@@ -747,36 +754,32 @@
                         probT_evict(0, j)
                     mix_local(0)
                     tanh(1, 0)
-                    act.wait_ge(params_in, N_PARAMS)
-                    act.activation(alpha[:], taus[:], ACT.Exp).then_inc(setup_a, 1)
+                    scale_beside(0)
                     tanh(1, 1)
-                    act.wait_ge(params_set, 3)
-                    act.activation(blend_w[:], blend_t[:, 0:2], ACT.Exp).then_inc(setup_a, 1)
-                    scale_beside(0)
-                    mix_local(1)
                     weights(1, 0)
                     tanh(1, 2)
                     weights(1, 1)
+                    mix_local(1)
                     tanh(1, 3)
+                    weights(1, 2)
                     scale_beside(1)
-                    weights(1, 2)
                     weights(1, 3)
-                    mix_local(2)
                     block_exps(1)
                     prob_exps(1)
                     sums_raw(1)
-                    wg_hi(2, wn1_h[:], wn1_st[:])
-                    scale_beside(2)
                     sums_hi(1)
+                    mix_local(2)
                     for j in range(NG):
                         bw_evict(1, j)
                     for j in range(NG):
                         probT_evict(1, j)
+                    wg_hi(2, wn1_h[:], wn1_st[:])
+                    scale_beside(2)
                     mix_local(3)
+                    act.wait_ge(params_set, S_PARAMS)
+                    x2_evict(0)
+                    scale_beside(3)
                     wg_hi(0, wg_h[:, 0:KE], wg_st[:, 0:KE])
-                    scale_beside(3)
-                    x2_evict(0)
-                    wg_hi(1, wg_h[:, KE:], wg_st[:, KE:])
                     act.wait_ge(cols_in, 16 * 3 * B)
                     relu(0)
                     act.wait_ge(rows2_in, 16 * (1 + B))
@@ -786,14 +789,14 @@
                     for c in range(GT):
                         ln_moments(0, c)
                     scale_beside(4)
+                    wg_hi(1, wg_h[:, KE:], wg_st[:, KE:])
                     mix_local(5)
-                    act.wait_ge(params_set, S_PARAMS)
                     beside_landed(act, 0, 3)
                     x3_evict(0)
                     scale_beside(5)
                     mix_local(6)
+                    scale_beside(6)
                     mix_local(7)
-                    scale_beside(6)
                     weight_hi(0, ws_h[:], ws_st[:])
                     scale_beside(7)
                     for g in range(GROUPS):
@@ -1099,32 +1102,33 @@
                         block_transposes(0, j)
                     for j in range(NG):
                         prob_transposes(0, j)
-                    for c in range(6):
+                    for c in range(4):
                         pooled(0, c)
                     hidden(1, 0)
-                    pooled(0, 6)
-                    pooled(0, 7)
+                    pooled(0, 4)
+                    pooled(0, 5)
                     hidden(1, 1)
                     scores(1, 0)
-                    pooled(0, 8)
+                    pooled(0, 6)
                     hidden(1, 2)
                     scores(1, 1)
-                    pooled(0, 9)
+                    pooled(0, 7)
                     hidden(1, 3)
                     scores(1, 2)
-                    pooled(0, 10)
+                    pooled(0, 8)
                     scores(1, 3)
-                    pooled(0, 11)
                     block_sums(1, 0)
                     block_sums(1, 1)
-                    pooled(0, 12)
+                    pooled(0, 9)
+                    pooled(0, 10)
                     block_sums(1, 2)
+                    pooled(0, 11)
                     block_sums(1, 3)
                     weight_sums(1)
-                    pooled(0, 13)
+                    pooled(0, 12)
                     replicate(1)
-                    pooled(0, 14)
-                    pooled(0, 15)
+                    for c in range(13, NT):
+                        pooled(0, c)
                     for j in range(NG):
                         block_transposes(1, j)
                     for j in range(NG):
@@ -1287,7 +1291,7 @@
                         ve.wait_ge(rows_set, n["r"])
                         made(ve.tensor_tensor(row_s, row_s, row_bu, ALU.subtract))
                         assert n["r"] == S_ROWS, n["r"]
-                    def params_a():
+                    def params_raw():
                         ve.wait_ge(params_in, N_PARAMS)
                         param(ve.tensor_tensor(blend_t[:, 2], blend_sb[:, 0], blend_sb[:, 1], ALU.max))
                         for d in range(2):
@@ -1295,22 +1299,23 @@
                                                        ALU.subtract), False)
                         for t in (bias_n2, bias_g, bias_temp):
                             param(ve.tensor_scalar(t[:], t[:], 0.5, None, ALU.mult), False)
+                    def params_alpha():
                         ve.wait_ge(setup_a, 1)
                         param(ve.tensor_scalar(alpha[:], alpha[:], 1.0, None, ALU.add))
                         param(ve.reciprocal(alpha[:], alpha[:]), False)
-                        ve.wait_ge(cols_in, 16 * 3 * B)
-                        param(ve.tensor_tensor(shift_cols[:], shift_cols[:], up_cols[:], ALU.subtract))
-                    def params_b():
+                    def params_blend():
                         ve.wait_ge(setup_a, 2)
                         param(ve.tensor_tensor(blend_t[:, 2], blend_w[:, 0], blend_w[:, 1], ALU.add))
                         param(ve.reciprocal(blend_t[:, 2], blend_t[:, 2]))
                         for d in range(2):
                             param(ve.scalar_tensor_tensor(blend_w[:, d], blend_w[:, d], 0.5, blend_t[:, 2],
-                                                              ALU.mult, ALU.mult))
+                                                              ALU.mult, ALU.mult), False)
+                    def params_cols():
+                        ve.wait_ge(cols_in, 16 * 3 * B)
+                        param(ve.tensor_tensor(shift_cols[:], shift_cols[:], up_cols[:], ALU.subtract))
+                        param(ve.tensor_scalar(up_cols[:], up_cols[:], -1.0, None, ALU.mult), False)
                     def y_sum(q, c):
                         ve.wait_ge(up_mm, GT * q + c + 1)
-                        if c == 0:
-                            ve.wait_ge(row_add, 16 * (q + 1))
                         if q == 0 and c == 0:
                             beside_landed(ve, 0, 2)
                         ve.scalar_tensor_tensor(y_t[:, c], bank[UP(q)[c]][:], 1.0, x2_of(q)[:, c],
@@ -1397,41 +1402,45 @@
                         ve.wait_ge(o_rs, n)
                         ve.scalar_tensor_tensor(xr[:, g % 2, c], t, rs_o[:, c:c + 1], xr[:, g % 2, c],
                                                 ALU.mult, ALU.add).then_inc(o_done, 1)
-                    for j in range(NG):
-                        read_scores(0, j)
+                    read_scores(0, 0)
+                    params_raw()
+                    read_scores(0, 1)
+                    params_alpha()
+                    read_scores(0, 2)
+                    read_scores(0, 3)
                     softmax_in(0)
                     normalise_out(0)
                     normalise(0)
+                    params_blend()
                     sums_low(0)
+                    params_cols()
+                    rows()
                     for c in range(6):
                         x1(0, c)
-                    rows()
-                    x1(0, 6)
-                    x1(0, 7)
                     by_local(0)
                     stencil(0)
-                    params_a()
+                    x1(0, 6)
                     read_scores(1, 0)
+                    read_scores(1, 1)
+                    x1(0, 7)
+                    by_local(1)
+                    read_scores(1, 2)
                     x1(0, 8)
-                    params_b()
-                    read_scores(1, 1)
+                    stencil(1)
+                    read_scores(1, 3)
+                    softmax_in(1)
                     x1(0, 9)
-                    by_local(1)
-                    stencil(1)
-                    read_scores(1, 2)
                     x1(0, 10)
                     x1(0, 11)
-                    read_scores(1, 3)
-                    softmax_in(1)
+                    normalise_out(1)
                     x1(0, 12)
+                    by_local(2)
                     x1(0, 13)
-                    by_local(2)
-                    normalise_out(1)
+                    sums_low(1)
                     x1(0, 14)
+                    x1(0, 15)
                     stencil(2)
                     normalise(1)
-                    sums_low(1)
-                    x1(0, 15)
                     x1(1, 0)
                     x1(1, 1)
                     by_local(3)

Work required ::
Say how many lines in the records hold the word "subtract", giving the number by itself.

Exercise response ::
4